Our moving time frame, will mean we lived in Cali, exactly a year. California is nothing spectacular, Im not even gonna bat an eye or look back when we cross state lines.But at least I can say we've been there, lived there, saw that, felt the pacific ocean. Saw Hollywood and San Diego zoo! Cant forget Cali! Its Ryans Birth state!
But we cant wait to take that final drive off! Kiss the Coyote and pass the painted rocks.
That trip down that lonely and dusty two way highway will be so wonderful...knowing we wont be headed back through those empty Mountains...
Good Bye Fort Irwin! Thanks for Showing us what we dont want in a Military Base!

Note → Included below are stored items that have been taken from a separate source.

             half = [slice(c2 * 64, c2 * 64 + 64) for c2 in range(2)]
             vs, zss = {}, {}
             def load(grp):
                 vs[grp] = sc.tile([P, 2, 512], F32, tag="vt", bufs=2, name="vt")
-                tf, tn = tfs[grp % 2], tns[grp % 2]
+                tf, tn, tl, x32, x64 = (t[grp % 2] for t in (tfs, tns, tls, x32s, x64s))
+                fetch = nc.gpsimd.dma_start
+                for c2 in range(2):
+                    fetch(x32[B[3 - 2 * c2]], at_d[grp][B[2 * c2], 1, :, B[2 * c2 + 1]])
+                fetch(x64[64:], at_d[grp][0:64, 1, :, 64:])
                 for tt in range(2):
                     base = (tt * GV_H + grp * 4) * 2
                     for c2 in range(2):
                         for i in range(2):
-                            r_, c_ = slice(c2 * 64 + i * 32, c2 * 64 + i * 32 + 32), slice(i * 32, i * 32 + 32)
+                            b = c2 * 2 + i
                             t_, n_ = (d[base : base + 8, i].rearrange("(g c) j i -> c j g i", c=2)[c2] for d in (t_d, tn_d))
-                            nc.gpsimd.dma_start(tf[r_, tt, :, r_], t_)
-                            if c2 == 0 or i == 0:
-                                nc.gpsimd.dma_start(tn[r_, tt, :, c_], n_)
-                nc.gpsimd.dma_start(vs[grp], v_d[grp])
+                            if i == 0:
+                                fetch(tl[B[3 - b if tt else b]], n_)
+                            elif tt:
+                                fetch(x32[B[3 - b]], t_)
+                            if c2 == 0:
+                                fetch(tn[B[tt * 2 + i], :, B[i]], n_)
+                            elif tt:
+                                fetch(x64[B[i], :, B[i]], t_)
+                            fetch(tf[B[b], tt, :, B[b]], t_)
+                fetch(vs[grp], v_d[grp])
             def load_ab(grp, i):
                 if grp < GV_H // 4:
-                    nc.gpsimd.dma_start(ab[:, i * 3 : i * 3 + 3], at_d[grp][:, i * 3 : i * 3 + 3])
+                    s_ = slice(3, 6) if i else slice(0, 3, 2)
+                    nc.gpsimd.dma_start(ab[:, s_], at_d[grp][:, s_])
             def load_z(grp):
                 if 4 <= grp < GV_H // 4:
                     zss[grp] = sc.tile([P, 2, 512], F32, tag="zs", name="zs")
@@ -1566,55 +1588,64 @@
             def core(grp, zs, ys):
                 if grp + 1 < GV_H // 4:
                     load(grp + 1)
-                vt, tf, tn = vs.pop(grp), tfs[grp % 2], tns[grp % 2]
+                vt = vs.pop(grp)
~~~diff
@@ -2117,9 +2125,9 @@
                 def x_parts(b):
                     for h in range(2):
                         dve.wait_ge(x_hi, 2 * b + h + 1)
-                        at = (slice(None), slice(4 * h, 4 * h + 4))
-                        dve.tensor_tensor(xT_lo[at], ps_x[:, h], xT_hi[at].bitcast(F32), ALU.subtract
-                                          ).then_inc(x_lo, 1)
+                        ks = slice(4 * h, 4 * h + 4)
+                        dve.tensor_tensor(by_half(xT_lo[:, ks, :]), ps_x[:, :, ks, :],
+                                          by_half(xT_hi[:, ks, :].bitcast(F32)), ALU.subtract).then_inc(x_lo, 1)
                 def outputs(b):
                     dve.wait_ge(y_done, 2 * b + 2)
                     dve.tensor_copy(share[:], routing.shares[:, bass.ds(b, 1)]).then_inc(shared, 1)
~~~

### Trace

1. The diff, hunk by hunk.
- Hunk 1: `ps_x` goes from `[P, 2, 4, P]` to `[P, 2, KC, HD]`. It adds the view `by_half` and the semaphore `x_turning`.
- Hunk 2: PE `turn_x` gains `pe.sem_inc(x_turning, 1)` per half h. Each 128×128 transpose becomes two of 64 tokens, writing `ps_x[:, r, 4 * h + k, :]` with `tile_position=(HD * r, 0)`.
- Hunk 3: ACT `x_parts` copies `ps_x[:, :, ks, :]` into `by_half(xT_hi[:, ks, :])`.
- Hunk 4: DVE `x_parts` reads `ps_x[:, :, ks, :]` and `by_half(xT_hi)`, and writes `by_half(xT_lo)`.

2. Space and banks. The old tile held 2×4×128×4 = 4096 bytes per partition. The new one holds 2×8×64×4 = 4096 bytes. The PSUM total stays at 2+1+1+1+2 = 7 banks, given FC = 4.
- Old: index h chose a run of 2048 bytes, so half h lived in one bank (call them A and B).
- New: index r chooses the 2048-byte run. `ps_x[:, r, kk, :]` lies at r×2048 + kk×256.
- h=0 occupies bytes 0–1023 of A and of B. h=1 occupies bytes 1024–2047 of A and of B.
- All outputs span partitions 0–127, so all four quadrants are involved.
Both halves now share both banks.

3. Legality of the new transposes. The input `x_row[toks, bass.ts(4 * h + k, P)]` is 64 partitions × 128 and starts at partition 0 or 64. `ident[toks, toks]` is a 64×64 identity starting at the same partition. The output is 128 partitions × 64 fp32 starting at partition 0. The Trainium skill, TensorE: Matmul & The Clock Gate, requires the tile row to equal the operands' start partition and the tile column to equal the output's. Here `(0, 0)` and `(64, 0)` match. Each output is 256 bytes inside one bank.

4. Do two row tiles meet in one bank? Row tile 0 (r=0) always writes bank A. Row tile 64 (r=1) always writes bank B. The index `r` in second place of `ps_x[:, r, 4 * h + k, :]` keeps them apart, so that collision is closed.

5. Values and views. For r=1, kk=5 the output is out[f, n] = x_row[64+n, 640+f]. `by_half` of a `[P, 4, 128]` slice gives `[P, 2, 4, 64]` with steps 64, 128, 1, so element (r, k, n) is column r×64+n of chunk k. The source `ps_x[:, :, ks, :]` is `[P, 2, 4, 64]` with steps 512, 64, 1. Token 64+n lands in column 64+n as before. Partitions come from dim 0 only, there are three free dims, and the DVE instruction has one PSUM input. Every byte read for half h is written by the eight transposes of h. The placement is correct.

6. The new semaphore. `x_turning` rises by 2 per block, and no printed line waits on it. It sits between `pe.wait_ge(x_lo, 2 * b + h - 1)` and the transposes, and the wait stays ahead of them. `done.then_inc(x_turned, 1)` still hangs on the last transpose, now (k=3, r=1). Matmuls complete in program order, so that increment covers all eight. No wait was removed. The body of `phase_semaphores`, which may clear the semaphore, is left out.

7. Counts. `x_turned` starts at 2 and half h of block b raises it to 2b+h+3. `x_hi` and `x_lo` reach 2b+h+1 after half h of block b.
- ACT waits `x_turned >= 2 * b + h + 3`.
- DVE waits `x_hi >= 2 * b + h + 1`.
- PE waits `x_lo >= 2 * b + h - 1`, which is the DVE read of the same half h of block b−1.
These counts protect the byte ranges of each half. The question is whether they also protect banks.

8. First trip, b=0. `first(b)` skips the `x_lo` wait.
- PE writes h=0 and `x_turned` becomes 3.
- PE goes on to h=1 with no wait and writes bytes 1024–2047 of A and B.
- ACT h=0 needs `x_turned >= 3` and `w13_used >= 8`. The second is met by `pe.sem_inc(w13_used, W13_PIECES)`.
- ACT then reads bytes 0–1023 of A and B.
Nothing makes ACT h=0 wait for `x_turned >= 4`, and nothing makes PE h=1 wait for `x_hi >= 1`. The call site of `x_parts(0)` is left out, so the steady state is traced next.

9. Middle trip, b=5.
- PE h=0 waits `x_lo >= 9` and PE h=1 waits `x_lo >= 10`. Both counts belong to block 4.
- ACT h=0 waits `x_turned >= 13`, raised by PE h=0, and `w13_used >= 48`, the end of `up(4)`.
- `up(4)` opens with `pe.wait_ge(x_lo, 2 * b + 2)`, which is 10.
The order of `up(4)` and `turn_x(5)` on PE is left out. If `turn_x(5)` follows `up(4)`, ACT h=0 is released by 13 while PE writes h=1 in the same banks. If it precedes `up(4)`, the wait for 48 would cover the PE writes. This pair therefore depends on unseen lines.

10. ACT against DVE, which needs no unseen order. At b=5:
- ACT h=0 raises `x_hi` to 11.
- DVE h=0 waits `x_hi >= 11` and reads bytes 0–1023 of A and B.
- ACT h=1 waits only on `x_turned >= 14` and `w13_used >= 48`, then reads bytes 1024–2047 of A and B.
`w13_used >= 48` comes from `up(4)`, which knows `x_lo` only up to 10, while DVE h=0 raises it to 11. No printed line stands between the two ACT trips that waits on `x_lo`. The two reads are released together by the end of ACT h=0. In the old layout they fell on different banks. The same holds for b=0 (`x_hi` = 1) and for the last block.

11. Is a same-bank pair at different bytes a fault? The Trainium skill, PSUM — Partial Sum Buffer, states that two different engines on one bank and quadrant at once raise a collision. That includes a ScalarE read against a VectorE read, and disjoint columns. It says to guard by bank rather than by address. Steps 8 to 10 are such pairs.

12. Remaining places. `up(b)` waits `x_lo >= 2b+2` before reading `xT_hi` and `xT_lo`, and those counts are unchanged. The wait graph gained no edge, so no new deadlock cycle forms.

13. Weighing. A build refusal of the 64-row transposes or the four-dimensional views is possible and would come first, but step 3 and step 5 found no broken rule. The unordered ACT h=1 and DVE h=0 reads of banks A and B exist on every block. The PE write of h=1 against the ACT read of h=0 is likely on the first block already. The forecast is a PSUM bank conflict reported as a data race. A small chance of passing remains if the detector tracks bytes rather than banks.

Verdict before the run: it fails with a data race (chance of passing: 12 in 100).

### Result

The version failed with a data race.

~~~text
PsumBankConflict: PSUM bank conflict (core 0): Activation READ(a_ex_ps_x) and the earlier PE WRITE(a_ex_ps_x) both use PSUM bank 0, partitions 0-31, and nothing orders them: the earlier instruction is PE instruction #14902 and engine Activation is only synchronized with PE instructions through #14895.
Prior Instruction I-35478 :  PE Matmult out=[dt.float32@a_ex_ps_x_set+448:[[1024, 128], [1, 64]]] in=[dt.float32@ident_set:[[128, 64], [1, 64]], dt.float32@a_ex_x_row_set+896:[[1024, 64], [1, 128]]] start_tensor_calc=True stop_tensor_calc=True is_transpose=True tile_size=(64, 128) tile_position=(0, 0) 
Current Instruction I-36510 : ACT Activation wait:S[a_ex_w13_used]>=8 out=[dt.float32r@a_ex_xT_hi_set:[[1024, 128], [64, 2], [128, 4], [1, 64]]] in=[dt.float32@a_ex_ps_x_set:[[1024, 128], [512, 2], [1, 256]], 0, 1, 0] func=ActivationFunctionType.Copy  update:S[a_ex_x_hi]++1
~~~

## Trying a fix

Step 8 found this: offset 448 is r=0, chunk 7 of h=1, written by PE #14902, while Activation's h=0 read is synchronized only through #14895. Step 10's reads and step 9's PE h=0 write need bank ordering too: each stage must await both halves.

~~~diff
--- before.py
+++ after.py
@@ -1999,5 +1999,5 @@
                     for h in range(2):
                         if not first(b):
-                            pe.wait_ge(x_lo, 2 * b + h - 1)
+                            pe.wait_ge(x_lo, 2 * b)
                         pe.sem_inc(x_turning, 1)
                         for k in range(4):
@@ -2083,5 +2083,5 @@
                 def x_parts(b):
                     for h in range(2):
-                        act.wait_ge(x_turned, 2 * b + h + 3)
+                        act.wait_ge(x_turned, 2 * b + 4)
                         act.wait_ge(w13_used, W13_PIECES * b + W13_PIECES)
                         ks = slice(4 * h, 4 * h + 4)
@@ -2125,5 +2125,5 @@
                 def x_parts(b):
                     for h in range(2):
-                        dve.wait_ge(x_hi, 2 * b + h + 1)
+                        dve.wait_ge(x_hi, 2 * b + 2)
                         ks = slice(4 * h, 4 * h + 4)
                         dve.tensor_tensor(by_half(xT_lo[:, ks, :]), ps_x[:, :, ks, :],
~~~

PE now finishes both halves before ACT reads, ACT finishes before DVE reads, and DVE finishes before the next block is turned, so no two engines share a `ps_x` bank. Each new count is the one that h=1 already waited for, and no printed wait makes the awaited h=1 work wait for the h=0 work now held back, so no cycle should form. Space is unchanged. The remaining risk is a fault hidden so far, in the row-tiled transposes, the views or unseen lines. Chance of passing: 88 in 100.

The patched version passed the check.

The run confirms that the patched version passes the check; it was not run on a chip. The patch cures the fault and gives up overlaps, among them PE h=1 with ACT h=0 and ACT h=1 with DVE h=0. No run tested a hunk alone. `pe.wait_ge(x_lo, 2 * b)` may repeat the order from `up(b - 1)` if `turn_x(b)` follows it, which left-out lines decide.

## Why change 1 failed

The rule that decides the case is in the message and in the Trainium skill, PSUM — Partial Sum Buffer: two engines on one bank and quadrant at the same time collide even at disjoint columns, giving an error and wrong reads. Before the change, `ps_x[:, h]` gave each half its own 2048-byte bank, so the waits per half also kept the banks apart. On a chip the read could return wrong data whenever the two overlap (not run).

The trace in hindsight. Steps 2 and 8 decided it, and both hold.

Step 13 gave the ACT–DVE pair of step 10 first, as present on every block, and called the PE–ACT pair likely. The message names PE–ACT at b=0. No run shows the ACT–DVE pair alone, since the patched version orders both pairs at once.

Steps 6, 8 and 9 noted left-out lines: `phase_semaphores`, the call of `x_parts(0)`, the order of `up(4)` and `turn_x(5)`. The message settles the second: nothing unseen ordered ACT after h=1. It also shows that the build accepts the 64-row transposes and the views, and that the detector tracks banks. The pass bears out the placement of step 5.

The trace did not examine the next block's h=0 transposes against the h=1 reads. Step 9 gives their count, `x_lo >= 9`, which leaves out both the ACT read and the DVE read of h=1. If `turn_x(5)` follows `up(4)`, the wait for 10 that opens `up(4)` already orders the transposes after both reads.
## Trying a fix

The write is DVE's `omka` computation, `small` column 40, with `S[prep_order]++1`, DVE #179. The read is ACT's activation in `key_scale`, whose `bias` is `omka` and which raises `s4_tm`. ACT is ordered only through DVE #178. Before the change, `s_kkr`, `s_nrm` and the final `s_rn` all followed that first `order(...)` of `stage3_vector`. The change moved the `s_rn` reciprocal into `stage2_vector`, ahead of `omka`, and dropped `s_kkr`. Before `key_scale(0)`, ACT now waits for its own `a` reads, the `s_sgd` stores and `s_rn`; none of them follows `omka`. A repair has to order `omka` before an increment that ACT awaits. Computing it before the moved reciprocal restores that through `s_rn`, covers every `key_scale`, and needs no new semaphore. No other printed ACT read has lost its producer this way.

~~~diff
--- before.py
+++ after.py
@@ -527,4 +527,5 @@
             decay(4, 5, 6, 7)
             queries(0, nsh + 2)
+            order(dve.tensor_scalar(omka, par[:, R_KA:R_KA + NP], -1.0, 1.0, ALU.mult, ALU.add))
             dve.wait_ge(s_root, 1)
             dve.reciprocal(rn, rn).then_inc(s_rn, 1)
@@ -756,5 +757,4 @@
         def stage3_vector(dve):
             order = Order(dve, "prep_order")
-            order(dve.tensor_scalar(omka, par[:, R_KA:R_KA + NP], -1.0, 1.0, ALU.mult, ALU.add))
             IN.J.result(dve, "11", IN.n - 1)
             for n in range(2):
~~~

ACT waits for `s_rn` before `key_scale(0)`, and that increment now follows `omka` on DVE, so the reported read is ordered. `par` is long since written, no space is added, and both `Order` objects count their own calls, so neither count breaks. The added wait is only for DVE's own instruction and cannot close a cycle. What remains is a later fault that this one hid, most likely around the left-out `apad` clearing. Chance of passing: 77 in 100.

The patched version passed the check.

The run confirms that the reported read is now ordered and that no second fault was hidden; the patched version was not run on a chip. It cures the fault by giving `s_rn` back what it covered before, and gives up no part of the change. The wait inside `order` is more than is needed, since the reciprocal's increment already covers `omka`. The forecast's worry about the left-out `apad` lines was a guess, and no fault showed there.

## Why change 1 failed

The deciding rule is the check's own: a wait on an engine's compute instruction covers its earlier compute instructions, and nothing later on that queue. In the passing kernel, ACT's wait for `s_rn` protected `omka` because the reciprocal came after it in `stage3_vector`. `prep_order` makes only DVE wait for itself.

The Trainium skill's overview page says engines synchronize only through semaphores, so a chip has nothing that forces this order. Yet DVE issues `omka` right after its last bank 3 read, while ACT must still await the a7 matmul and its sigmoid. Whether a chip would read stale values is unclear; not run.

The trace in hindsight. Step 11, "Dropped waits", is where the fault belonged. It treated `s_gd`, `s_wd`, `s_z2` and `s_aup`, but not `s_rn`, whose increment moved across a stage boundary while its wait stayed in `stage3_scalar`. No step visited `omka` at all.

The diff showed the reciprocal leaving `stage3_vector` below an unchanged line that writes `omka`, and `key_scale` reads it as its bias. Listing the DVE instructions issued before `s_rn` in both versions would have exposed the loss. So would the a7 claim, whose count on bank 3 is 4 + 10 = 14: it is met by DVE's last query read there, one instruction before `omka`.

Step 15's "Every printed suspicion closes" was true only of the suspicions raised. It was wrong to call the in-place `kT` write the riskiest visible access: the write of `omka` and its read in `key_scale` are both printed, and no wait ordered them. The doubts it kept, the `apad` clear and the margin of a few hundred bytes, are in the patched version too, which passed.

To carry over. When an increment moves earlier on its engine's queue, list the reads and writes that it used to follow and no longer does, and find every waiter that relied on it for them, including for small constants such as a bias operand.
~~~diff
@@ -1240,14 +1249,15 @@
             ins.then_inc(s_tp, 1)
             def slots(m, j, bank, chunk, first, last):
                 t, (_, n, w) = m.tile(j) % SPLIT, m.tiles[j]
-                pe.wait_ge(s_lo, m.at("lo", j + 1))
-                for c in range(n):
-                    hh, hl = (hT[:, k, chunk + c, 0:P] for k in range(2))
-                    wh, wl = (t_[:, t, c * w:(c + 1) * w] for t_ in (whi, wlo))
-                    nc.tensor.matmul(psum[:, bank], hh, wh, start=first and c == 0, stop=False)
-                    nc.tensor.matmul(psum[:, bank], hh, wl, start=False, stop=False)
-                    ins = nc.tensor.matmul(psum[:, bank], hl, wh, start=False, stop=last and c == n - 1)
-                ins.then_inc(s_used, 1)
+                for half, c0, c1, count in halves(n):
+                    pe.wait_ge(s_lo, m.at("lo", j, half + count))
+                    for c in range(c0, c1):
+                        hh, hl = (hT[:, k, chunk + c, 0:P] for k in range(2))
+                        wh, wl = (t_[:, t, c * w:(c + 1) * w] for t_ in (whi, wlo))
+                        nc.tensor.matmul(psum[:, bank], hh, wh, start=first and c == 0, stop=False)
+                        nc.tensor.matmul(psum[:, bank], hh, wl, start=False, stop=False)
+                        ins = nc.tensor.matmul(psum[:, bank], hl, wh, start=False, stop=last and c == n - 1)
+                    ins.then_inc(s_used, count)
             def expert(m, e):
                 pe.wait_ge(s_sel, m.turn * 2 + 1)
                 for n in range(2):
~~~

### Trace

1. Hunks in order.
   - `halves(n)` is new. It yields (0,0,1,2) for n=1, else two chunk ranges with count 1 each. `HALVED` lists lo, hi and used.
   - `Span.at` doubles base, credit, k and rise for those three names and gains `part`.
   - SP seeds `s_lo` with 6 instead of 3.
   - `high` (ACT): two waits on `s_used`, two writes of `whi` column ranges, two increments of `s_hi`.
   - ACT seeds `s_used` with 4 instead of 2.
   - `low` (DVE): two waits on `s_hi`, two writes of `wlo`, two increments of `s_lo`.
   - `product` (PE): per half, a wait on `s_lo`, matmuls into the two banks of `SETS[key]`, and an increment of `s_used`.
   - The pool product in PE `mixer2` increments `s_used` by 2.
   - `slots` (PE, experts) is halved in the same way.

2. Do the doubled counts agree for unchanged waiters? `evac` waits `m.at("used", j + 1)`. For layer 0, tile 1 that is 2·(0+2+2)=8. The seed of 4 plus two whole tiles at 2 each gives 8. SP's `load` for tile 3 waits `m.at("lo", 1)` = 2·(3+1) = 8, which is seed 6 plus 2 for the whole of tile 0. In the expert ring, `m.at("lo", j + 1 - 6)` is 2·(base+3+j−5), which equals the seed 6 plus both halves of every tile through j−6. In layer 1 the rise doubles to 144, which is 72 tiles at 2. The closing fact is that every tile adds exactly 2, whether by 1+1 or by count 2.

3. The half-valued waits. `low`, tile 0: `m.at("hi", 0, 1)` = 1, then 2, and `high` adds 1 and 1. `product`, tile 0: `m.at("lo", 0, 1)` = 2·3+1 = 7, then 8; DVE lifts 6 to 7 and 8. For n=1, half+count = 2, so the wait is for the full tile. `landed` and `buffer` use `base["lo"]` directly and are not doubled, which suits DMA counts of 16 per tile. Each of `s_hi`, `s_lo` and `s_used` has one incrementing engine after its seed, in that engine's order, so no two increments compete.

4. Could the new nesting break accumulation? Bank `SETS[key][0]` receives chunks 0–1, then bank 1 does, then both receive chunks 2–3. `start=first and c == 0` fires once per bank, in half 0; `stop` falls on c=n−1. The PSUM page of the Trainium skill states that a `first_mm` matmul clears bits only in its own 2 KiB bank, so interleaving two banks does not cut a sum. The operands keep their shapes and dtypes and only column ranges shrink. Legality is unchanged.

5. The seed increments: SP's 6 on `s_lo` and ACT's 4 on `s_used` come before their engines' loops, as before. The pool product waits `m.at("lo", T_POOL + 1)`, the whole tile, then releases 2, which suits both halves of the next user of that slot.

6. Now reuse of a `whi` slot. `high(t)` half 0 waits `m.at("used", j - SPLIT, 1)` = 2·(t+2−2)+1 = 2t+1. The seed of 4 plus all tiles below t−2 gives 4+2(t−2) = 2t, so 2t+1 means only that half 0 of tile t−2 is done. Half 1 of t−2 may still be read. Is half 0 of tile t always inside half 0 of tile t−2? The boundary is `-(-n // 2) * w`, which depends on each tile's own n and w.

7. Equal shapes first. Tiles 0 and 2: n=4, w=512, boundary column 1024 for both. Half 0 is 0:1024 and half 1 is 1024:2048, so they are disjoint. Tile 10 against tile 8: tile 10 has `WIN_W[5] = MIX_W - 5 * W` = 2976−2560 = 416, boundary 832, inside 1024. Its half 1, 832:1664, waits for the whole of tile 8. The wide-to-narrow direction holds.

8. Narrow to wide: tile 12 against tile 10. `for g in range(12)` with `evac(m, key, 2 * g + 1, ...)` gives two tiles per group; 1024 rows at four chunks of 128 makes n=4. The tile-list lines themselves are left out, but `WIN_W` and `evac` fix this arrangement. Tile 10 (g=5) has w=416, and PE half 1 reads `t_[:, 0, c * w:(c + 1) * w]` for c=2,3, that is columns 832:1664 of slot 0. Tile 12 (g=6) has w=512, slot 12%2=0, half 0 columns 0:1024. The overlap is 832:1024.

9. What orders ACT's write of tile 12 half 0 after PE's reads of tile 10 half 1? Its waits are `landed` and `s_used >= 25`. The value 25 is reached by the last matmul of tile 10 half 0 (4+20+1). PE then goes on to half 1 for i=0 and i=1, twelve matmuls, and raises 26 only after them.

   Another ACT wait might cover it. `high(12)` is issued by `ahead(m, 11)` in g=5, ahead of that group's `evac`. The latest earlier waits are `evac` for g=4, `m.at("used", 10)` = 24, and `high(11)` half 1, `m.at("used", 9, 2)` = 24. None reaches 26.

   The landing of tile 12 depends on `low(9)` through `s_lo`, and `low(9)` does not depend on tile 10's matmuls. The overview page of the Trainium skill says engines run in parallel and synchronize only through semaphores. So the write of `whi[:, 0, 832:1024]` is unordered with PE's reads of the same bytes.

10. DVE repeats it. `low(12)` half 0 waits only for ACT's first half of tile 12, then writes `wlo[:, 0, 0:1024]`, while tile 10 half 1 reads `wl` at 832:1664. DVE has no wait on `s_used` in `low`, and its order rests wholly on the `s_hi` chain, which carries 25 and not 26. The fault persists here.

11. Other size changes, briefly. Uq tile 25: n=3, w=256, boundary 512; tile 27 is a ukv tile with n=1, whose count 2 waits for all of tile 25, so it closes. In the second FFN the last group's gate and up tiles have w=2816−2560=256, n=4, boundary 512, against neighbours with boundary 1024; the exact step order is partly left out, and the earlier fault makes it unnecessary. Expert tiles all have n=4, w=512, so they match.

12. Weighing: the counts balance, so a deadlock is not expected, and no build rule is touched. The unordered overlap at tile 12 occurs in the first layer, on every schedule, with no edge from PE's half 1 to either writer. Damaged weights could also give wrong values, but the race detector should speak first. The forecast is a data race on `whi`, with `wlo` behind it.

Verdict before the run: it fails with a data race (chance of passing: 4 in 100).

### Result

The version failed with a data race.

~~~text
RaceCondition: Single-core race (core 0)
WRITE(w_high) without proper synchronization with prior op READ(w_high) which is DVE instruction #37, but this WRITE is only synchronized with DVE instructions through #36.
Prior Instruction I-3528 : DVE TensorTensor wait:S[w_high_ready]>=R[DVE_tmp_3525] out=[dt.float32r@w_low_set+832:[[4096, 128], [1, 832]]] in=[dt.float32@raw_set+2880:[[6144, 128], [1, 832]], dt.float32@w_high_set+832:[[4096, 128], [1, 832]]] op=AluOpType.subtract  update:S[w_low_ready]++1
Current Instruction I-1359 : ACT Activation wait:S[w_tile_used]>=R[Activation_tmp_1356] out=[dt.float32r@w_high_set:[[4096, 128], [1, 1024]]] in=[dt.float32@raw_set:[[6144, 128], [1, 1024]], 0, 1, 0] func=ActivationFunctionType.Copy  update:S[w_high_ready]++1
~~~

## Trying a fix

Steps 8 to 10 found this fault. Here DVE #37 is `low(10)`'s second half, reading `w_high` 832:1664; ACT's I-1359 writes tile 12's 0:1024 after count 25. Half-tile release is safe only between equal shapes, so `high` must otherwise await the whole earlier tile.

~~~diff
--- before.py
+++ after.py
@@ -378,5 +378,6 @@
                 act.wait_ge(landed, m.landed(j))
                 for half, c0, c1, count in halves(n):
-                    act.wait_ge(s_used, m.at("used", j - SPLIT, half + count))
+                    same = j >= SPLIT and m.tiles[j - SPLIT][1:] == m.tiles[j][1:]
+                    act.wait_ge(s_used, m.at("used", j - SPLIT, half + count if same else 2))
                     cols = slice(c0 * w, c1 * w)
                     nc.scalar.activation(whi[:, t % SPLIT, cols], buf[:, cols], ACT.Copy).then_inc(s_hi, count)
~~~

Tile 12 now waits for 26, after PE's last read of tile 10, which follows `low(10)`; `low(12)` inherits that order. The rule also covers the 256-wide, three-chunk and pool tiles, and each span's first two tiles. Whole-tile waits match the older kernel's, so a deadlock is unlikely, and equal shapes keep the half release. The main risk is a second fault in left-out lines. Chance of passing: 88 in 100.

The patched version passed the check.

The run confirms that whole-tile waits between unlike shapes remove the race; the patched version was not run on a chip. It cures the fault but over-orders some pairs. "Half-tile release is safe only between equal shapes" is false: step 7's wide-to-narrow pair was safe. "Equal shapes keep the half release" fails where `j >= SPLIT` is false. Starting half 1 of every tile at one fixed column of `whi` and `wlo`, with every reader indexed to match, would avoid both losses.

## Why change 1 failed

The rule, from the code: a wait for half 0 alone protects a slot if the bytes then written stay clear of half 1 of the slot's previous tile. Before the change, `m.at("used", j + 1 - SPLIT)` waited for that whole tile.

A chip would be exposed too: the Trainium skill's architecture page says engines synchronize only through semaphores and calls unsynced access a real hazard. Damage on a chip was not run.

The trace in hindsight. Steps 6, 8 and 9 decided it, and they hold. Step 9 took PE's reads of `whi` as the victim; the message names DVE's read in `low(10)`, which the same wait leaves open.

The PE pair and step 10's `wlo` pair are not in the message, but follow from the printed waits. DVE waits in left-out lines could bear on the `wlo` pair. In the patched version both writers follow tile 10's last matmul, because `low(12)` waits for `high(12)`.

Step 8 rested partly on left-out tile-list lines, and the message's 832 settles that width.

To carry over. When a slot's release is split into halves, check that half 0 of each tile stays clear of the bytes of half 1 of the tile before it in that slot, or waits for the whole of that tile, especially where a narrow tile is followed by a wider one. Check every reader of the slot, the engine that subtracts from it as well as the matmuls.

Im sure ill have something to complain about in Washington! After All im Becci and Im woman and mom and wife, and complaining is what I do! but to know that being Army also means we get to move and see other places, curves my raints...at the same time, being in the program we are in for Sophie (efmp) means we can try and stay in one place longer then the average! If we like it that much. We are also being told now that EFMP gives usother advantages in the moving part. Fast turn out and faster new housing! So hopefully we will be leaving before May is over! Otherwise...June bloom for another Decker ADVENTURE!!!